Some further avenues of research emerge from the limitations of this analysis. First, the analysis could be refined by unpacking material classes to identify substitutional effects among materials (Bithas and Kalimeris 2016). A more detailed analysis focusing on a sectoral level (Costantini et al. 2017) might identify the potential of EI in material usage reduction in different sectors. Generally, our results support the relevance of looking at specific technological domains and of accounting for effects along entire supply chains. Hence, there is a need for research that provides an in-depth analysis of the holistic effects of specific green technologies. Given the crucial relevance of scale effects in driving material usage, especially the political dimension needs to be taken into account when striving towards Sustainable Development. This involves the relevance of public policy and governance to support the development and spreading of green technologies, but also the key issue of avoiding rebound effects and growth as a consequence of technological progress (Aghion and Howitt 1998; Binswanger 2001; Freire-González 2017). If these are not sufficiently accounted for, the merits of EI are likely eaten up or even overcompensated for by scale effects.
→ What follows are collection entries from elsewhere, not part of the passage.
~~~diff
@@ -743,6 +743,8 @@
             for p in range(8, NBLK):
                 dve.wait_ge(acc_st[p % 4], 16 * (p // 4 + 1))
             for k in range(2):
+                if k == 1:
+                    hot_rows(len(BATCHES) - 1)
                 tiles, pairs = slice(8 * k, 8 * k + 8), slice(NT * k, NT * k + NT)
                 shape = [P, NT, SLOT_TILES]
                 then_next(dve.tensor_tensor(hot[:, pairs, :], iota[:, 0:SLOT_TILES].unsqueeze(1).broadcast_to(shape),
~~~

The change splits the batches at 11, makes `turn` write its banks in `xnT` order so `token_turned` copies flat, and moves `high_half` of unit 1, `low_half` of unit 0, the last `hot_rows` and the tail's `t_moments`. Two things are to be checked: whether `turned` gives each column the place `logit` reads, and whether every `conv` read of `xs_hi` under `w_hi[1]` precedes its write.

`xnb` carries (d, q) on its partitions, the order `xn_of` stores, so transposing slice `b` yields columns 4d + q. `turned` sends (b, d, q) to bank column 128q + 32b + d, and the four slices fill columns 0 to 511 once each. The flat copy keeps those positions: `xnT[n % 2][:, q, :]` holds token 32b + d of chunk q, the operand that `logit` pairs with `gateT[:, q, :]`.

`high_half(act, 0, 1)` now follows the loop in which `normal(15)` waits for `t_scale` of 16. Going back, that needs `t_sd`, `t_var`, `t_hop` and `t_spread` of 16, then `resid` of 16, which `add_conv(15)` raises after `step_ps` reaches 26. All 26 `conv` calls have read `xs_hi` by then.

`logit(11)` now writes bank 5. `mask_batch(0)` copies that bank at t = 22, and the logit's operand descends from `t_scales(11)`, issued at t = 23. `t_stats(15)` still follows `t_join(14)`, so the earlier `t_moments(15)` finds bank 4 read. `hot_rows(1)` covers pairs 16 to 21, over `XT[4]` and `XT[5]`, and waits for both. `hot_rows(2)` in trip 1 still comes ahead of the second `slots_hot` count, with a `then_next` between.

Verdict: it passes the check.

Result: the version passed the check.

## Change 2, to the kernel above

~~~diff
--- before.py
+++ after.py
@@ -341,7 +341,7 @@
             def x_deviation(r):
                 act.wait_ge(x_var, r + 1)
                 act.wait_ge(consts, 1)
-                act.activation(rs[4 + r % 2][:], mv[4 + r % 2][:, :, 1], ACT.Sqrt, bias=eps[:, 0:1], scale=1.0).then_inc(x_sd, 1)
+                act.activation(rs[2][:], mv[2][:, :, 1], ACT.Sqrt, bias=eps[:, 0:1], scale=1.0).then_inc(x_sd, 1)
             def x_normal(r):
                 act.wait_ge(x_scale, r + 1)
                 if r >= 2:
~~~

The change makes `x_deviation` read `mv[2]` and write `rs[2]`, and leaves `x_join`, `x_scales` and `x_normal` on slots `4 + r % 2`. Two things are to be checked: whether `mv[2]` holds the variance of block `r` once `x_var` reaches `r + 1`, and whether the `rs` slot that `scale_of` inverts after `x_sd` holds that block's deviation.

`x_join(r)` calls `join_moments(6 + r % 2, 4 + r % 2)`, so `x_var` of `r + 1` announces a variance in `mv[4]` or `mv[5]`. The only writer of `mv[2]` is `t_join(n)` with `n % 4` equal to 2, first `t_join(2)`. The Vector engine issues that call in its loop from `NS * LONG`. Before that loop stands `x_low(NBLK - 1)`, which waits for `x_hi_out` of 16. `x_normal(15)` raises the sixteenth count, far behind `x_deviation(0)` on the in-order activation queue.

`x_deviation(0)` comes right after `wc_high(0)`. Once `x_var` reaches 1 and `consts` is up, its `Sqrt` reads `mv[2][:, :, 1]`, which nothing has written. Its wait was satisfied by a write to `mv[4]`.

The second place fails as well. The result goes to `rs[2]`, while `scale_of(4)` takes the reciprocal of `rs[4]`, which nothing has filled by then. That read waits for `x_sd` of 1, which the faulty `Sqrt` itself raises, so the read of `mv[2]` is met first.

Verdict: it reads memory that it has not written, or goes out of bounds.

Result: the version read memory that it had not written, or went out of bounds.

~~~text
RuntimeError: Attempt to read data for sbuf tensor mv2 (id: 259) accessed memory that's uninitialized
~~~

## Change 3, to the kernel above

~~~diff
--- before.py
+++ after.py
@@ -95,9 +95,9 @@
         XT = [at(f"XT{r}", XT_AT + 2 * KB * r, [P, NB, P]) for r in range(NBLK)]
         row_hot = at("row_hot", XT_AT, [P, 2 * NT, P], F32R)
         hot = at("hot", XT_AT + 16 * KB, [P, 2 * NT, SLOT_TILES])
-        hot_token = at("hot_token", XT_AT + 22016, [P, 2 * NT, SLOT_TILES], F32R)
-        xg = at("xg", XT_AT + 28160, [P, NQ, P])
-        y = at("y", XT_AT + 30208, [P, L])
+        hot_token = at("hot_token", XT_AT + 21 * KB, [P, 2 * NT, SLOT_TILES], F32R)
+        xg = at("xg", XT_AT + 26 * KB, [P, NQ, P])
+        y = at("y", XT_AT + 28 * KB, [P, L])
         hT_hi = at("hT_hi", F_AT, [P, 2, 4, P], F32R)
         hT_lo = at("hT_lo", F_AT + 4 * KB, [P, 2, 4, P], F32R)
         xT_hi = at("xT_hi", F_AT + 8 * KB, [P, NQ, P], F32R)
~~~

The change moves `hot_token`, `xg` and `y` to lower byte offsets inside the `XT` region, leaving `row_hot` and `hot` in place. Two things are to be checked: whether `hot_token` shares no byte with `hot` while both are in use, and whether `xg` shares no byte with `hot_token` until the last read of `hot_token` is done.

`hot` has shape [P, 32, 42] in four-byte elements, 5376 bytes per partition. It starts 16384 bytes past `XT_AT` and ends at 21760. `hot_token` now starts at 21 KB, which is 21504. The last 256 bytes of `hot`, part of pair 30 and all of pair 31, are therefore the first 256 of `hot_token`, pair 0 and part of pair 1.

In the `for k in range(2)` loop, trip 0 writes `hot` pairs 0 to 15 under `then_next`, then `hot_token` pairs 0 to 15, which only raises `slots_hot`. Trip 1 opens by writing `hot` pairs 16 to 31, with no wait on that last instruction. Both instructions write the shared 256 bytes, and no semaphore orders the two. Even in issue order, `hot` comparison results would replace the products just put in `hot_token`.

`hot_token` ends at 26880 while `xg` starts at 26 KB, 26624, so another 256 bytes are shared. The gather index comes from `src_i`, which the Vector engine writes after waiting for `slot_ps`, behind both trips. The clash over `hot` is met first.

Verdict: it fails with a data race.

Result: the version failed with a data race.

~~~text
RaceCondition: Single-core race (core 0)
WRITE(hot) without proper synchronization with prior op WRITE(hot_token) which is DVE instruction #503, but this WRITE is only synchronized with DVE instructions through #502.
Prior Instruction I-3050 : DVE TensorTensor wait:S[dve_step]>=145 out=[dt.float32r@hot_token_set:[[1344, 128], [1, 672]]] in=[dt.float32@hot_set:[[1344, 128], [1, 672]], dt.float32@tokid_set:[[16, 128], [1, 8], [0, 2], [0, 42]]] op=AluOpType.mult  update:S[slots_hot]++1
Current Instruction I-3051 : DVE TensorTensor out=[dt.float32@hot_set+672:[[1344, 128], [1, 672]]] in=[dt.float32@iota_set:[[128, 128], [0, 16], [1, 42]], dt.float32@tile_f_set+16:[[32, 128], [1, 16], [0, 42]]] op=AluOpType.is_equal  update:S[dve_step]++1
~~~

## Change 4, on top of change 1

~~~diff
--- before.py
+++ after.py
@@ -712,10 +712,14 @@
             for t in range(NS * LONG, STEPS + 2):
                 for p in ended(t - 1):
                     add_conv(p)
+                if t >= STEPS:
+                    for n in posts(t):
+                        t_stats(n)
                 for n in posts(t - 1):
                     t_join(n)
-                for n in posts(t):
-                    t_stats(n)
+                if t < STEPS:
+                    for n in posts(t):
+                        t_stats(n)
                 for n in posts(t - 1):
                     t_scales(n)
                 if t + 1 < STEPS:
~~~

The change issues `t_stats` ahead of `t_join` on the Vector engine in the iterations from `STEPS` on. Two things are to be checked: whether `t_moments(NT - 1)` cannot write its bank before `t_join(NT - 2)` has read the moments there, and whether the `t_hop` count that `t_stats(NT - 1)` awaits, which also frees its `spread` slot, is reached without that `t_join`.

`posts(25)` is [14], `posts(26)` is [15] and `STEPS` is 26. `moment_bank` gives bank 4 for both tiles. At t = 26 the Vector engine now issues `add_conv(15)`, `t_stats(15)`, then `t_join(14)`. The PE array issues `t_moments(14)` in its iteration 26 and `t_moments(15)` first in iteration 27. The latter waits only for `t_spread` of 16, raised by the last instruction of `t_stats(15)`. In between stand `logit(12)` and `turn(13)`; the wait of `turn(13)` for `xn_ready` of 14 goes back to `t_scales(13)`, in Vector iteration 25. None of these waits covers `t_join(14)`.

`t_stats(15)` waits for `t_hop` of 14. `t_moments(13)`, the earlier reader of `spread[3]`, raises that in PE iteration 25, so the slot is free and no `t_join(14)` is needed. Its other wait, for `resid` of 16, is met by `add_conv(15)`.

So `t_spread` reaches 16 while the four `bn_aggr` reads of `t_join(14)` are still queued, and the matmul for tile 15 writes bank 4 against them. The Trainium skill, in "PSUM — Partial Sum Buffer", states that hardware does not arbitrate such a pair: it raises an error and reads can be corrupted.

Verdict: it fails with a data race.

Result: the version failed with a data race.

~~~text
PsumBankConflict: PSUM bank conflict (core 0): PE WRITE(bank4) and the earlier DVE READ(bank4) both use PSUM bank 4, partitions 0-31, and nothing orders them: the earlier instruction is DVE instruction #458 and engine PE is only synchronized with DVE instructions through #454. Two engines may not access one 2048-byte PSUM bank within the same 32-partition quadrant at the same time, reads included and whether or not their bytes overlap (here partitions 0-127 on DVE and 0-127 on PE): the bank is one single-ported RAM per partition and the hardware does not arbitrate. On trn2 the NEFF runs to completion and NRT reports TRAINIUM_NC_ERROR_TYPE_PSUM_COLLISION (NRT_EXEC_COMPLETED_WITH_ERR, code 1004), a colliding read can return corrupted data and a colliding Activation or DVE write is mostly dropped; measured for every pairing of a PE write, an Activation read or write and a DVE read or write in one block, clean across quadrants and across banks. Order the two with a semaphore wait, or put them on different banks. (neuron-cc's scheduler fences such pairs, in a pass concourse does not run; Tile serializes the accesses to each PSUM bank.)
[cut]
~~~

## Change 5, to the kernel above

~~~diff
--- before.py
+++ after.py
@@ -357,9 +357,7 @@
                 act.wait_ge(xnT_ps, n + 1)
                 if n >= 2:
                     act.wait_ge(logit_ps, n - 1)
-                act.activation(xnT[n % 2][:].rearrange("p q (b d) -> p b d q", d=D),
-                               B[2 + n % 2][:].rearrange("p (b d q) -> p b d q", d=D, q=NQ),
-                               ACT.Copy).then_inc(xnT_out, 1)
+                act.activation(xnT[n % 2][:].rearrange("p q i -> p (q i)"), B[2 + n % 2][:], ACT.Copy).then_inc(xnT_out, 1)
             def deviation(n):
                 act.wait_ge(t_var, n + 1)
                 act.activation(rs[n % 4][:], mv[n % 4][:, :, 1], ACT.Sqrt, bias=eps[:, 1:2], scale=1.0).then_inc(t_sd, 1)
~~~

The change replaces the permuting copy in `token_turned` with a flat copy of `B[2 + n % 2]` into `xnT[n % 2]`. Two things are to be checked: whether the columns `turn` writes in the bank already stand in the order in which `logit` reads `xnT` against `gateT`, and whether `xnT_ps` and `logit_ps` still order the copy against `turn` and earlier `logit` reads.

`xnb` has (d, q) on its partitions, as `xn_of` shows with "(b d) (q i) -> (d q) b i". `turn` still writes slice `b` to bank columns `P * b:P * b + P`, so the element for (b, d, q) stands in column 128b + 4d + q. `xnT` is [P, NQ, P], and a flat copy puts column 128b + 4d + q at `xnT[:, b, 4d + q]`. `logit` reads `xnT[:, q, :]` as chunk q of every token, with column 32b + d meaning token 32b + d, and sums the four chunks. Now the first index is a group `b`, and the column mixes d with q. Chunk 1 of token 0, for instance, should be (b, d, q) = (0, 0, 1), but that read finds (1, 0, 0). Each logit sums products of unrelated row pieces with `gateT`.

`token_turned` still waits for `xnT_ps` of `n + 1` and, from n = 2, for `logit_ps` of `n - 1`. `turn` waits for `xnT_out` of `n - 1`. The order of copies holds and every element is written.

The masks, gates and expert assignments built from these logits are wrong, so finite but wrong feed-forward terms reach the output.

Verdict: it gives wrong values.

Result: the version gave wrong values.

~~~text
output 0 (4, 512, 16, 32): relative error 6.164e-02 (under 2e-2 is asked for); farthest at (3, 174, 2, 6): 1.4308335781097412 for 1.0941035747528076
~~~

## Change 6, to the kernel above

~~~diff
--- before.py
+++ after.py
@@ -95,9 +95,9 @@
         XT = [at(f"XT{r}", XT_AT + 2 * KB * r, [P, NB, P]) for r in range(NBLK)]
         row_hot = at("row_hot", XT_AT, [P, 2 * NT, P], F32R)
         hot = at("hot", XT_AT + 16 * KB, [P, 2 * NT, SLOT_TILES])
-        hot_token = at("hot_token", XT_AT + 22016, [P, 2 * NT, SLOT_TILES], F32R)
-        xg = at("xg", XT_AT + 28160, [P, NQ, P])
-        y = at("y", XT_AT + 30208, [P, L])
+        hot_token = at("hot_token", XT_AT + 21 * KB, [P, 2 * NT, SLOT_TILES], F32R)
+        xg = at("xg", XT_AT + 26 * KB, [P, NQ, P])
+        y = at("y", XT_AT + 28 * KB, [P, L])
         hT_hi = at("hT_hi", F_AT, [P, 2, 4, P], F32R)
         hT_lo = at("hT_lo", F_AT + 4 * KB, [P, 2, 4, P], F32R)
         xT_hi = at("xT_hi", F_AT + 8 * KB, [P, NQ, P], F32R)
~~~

Despite these limitations, our results support the notion that environmental innovation can contribute to reducing material usage. Therefore, supporting environmental innovation and reducing environmentally harmful subsidies (Wilts and O’Brien 2019) could create a win–win situation. However, the holistic impacts of innovation should be taken into account, such as the long-term induced dynamics of EI, when being dealt with at the political level.

While the potential of environmental innovation to reduce environmental pressure may be far from being fully exploited, it cannot be ignored that technological advances have not as yet been able to solve our environmental issues. Rather, these issues tend to become more and more pressing. Simply hoping for future technological breakthroughs to solve our issues, would be unreasonable, if not reckless. Especially, given the limitations on decoupling (Cullen 2017; Georgescu-Roegen 1971; Meadows et al. 1972; Schramski et al. 2015), the pursuit of Sustainable Development calls for continuous adjustment and alignment with environmental necessities. Fundamental changes in lifestyles and societal structures may become inevitable and should be strengthened as required, in order to not realize too late that technology may not do the trick.